Contesti d’arte - volume 2

Il tributo 

L’episodio più celebre della decorazione è a buon diritto II tributo (34), concordemente attribuito a Masaccio. L’immagine, che ha scarsi precedenti nell’iconografia cristiana, illustra puntualmente il Vangelo di Matteo (XVII, 24-27) che narra di un gabelliere dell’Impero romano, che richiese a Gesù e agli apostoli un tributo per accedere alla città di Cafarnao. Dato che gli apostoli non possedevano denari, Gesù inviò Pietro sulle rive del lago di Tiberiade, dove un pesce serbava in bocca i denari necessari. Probabilmente l’episodio vuole alludere anche a una clamorosa vicenda della politica economica fiorentina di quegli anni: l’istituzione nel 1427, dopo un lungo dibattito, a cui prese parte anche Felice Brancacci, di una tassa sui beni dei cittadini denominata Catasto. Così come Cristo riconoscendo l’autorità del gabelliere accetta di pagare la gabella per entrare in città, i fiorentini sono idealmente invitati a pagare le tasse allo Stato.

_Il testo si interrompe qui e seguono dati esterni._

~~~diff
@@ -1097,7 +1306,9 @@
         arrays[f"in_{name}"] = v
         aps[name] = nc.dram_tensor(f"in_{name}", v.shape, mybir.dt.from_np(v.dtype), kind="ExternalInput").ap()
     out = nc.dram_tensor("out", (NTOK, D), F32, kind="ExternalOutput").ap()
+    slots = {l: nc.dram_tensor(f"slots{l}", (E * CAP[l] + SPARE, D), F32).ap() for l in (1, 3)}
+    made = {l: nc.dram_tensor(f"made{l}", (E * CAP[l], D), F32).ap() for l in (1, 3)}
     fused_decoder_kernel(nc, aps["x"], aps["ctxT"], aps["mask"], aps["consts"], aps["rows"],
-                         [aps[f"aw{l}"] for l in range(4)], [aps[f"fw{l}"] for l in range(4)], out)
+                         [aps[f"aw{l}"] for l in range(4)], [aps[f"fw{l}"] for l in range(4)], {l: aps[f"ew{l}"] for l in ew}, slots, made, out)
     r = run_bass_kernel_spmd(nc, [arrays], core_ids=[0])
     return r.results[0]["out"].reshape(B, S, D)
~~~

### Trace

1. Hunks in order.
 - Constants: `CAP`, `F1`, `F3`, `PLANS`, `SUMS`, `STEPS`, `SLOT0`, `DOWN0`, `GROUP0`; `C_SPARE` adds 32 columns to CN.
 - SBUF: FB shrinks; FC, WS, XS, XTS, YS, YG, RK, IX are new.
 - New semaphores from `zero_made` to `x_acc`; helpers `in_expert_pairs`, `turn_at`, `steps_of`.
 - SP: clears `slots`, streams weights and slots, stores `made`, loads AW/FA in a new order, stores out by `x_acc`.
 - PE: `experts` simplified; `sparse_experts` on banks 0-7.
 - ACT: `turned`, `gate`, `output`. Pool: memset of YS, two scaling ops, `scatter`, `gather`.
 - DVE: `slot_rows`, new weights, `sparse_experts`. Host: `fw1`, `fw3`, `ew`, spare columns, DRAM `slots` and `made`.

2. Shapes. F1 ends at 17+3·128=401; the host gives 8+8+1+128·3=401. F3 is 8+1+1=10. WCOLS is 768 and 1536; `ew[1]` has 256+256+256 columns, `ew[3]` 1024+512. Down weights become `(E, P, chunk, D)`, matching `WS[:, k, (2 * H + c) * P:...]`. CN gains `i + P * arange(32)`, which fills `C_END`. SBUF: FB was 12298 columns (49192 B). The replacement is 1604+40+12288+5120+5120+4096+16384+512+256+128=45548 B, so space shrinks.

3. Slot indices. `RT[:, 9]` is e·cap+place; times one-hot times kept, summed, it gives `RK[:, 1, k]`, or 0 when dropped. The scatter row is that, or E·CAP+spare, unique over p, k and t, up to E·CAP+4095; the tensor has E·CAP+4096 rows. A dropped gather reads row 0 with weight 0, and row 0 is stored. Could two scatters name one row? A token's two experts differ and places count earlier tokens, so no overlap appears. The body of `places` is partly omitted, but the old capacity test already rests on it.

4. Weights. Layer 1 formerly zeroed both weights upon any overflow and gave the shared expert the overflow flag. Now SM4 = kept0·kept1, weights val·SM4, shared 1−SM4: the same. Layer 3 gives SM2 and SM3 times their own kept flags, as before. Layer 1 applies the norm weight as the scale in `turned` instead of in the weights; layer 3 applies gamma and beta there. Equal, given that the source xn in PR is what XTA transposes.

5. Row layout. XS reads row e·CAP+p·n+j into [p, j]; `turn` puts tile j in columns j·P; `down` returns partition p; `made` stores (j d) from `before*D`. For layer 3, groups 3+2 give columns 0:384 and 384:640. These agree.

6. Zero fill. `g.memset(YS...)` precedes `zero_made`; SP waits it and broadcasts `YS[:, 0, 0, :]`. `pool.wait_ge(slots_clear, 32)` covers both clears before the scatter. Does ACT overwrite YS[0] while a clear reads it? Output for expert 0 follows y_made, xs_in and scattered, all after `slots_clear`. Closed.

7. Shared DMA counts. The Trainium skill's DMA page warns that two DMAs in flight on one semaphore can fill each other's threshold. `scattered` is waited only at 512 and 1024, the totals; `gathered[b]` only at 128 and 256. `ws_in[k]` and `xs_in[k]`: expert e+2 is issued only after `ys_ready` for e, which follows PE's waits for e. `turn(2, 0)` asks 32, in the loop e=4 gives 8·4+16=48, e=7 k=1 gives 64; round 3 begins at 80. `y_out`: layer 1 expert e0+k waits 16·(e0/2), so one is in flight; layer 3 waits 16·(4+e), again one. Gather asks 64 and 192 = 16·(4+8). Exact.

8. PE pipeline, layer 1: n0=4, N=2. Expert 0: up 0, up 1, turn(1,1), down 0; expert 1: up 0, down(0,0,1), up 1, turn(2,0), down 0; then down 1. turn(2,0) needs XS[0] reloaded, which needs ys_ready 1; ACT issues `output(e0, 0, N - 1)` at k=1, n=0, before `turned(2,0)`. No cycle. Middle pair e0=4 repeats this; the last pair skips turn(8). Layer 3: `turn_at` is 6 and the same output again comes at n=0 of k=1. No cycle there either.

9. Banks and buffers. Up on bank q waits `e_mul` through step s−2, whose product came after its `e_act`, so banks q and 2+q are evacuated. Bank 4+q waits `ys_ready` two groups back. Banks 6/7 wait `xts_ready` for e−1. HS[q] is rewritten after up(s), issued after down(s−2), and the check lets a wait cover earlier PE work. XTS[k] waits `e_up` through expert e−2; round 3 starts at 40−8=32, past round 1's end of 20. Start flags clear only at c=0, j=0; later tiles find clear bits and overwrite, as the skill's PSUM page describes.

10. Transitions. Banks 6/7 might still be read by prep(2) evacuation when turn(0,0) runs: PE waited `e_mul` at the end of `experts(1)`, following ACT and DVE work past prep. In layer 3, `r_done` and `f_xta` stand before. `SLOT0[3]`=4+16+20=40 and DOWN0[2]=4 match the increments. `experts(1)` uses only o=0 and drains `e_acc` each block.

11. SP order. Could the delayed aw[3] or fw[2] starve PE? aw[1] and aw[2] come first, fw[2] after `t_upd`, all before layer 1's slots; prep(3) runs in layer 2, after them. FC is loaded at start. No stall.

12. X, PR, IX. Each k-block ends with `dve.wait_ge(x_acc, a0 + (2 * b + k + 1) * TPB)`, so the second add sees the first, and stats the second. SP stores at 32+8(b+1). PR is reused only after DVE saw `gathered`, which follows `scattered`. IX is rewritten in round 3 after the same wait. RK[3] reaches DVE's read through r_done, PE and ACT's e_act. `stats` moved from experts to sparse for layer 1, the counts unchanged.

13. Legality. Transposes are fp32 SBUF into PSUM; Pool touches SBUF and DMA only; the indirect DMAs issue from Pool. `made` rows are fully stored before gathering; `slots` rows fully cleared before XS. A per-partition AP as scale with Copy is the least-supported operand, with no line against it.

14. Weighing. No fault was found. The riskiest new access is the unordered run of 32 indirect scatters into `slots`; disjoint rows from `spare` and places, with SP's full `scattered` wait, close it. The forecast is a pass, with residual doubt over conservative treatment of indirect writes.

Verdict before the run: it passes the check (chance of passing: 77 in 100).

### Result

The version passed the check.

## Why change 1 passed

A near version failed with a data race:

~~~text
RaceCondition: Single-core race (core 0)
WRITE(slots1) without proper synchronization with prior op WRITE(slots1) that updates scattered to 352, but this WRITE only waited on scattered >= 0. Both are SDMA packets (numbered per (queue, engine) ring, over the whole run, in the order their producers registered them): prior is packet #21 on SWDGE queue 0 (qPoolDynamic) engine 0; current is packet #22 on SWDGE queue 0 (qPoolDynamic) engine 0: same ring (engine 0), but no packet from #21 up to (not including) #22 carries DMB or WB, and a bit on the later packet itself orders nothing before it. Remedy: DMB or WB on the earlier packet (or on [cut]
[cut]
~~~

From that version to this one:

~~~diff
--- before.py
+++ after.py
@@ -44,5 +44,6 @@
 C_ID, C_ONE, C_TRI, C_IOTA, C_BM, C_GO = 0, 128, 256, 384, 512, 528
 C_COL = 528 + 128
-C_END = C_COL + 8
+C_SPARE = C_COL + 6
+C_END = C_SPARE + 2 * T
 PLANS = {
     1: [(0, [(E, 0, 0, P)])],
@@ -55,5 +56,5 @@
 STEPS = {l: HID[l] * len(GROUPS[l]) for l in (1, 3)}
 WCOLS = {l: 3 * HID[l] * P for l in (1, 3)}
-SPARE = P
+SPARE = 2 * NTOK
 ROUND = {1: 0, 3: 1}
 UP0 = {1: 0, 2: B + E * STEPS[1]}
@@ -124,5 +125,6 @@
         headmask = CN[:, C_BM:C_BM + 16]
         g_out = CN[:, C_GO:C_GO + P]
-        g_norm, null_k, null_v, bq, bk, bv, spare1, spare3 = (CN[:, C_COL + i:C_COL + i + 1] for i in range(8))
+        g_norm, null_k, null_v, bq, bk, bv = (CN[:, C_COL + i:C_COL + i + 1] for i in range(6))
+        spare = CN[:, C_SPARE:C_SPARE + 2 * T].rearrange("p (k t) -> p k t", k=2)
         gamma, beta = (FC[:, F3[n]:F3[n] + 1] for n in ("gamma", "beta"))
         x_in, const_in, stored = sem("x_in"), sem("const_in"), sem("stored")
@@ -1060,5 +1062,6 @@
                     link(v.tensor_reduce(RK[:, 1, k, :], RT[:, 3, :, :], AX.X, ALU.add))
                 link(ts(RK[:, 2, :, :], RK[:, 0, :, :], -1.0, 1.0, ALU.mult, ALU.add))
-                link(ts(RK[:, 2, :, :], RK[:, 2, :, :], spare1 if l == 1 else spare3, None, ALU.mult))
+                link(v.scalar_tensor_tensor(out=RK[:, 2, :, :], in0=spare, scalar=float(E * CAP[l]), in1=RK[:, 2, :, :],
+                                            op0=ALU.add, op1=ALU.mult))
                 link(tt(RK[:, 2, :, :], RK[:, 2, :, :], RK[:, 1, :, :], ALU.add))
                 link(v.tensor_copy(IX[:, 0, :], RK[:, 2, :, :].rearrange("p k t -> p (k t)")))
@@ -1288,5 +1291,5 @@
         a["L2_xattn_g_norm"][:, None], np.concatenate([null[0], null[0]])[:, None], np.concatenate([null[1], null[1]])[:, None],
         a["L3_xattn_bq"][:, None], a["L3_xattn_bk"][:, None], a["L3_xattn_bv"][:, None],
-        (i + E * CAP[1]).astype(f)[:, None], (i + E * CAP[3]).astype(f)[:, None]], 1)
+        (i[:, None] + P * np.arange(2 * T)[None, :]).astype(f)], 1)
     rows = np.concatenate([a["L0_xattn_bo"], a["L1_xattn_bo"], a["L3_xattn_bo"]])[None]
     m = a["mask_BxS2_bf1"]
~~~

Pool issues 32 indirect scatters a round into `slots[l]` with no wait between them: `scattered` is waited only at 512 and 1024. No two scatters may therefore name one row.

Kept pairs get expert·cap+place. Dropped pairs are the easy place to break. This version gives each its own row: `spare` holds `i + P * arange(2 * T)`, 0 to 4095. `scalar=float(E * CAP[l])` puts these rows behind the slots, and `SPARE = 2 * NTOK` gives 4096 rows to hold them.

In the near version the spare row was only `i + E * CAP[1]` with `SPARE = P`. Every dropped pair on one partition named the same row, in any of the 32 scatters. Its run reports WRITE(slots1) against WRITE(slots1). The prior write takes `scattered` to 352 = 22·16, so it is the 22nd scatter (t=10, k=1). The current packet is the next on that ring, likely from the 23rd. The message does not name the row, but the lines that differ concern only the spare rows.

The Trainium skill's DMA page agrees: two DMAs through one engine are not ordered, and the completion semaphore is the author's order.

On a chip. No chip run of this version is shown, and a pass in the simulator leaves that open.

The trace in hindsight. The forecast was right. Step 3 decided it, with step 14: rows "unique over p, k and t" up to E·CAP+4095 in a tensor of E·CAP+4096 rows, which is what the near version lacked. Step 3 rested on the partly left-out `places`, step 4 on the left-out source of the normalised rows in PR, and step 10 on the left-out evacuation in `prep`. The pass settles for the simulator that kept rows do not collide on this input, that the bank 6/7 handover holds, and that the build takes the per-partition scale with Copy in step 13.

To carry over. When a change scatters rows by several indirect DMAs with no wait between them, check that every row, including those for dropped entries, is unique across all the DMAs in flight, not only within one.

Masaccio suddivide la narrazione in tre momenti ben distinti tra loro: al centro la richiesta del tributo e l’immediata indicazione di Gesù a Pietro su come procurarsi il denaro; sulla sinistra la scena indimenticabile di Pietro che, accovacciato sulla riva del lago, è occupato a estrarre la moneta dalla bocca del pesce; la consegna del denaro all’esattore sulla destra. La scena è impostata secondo una rigorosa prospettiva lineare (35). Oltre che un’unificazione spaziale che fonde insieme i tre momenti della storia, è presente anche una precisa unificazione luminosa: la luce della scena proviene da destra (dove si trova effettivamente la finestra della cappella) e determina la coerente inclinazione delle ombre che si allungano sul terreno, con un effetto di grande realismo. I colori brillanti sono stati riscoperti grazie al restauro conclusosi nel 1990, che ha permesso di ripulire le pareti annerite da un incendio nel 1771.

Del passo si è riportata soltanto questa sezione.